El espíritu, desde luego. Pero hay otras cositas que hay que ver a quién se las encomiendo. Porque, quiérase o no, buena parte de nuestras vidas, está en manos de otros. Pese a una autonomía llevada hasta la soltería suprema y a los apartamentos hechos para que no quepa sino un ser de dos piernas y otro de cuatro patas, no se puede negar que toda persona está obligada a poner parte de su vida en manos de otras personas. La enfermedad nos pone en manos de los médicos, la teja corrida en manos del siquiatra, la culpa en manos del confesor, el amor en manos de Romeo o de Julieta, según sea el caso. ¿Y la política en manos de quién?
En el ámbito de lo espiritual es usual escuchar hablar del don de discernimiento. Es como una capacidad de la cual Espíritu Santo dota a los hijos de Dios para escoger siempre el bien supremo, dentro de la caridad y la justicia. Además, el mismo Espíritu divino concede como una especie de cajita de herramientas, llamadas dones, para que la persona sea sabia, inteligente, fuerte, temerosa de Dios, etc. y así poder abrirse camino provechoso en la vida. Y para salvar su alma, propósito el más sublime de todos. Pero hay que aplicarse a la tarea de usar dichas herramientas y tomar decisiones en la vida.

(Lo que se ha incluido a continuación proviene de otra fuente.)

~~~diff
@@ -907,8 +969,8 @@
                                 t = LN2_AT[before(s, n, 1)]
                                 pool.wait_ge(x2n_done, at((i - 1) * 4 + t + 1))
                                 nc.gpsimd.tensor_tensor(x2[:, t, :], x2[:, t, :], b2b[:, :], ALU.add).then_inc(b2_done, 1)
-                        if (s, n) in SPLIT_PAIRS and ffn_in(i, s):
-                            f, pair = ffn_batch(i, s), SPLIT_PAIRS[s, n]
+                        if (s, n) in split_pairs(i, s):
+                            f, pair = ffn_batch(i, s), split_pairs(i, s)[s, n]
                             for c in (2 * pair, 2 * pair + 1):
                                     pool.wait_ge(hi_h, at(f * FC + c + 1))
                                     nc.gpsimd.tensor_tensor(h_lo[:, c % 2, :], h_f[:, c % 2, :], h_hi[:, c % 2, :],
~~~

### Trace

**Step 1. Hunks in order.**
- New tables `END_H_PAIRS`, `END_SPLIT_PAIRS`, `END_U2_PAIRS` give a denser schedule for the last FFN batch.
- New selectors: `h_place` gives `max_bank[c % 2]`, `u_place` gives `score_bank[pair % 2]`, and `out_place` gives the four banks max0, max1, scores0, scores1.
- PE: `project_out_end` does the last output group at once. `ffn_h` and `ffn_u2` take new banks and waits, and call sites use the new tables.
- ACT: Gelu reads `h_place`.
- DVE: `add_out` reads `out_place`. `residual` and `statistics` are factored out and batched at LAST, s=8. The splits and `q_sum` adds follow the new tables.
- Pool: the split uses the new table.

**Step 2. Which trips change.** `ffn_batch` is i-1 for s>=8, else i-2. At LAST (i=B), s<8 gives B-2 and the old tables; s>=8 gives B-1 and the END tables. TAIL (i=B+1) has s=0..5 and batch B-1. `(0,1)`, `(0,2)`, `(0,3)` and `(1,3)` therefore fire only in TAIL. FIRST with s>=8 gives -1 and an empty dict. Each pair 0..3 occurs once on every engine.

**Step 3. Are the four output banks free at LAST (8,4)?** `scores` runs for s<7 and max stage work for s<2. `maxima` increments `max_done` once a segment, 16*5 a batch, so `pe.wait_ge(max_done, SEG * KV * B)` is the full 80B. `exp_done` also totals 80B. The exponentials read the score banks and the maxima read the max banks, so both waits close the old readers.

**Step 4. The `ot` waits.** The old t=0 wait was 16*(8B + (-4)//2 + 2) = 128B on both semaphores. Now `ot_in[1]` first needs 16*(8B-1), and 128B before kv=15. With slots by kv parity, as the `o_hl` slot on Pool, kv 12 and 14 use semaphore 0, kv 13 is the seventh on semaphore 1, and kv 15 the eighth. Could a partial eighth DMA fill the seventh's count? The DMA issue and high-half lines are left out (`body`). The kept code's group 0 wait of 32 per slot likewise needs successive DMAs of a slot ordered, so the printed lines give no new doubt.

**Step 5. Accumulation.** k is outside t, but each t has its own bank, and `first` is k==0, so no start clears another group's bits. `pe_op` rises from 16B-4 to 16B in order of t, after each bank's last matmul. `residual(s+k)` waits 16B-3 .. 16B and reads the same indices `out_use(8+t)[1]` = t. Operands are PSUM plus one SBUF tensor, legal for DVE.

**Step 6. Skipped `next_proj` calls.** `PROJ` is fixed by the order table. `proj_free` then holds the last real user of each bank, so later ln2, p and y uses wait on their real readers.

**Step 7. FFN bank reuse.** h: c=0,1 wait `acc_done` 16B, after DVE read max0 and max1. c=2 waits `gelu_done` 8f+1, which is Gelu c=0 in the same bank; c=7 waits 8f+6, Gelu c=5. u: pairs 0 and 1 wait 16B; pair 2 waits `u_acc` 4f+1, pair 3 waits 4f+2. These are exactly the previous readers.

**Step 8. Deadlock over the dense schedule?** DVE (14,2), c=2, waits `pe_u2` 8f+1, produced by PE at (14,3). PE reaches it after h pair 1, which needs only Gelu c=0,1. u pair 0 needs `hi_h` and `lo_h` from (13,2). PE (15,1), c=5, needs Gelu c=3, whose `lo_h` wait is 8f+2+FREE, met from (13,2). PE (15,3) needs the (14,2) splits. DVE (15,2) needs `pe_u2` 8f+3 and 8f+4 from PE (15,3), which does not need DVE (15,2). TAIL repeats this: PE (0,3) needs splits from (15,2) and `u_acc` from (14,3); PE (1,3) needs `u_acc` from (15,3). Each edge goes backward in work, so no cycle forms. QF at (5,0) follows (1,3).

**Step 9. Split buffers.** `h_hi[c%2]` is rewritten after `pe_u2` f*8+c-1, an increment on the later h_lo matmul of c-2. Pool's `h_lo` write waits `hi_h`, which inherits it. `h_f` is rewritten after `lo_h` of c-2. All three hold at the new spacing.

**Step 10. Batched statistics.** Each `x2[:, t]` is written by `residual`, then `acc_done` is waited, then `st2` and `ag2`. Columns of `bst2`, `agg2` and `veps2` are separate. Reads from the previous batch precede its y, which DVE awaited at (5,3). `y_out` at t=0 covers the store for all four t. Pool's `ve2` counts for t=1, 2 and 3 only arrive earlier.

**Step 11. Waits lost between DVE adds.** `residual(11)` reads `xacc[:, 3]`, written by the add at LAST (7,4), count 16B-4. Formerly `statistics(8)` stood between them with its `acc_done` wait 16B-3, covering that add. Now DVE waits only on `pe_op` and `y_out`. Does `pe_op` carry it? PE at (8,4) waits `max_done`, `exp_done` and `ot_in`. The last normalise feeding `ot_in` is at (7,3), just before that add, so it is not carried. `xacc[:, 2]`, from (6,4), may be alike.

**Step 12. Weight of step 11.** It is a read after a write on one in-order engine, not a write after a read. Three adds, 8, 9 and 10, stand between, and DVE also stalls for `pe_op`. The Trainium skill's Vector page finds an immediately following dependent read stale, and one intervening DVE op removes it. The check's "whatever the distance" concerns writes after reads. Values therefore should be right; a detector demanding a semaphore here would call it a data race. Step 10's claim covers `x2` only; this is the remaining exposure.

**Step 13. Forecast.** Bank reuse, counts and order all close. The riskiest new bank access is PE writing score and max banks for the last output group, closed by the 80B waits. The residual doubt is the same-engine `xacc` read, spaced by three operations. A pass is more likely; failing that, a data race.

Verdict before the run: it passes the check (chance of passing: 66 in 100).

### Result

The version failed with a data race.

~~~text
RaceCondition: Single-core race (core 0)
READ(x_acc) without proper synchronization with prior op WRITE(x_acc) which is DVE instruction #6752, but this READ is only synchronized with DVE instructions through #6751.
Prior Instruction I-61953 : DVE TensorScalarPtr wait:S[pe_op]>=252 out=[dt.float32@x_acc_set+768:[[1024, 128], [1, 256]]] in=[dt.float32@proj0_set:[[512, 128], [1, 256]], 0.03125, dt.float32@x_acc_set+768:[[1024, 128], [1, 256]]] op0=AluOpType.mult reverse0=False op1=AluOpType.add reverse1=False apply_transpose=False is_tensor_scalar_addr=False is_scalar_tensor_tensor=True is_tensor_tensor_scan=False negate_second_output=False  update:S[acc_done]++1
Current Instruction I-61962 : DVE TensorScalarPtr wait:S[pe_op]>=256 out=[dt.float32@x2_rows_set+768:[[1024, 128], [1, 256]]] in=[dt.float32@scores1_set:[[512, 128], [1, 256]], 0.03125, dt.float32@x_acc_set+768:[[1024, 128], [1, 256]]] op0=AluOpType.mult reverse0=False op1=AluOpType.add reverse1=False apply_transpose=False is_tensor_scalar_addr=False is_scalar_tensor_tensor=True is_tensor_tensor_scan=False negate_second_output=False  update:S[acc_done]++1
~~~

Y tales decisiones tienen que ver, en ocasiones varias, con saber a quién encomendar la propia vida. No es asunto de poca monta. Piénsese, por ejemplo, en la decisión de contraer matrimonio, o de someterse a una operación compleja para el cuerpo, o en los compromisos que se deben adquirir para hacer parte de ciertas realidades de la vida social o económica o política. Pareciera que lo primero que aconseja la sabiduría es ir, en asuntos importantes, con mucha calma y con cierta lentitud. Apresurarse puede ser el inicio de momentos difíciles que se podrían haber evitado dándole un poco de tiempo para que las cosas maduraran un poco más. Desesperarse puede dar inicio también a una ilusión desencarnada que pronto se cae y todo empeora.
Lo grave de todo este tema, por ejemplo en las circunstancias actuales de Colombia, es que el discernimiento podría indicar que no hay frutos maduros ahora para escoger y recoger. La sociedad está inspirada hoy por el miedo o el deseo de desquite, por la angustia o por una ansiedad ilimitada de poder, por el deseo de que todo cambie o que nada cambie. No la tiene fácil ni el Espíritu Santo y mucho menos los que lo llevamos por el bautismo en el corazón.
Jesús, desde el árbol de la cruz, viendo, no su sufrimiento, sino la oscuridad por la que deambula tan frecuentemente la humanidad y la dureza de corazón para aceptar la obra de Dios, terminó su existencia con frase célebre e indeleble: “A tus manos, Señor, encomiendo mi Espíritu”. Es hora de preguntarnos sinceramente qué quiere Dios de Colombia y no solo tal o cual persona que, en todo caso, son unos pequeños seres como lo somos todos. ¿Estaremos llegando a una etapa de profunda y dolorosa purificación para nuestra nación?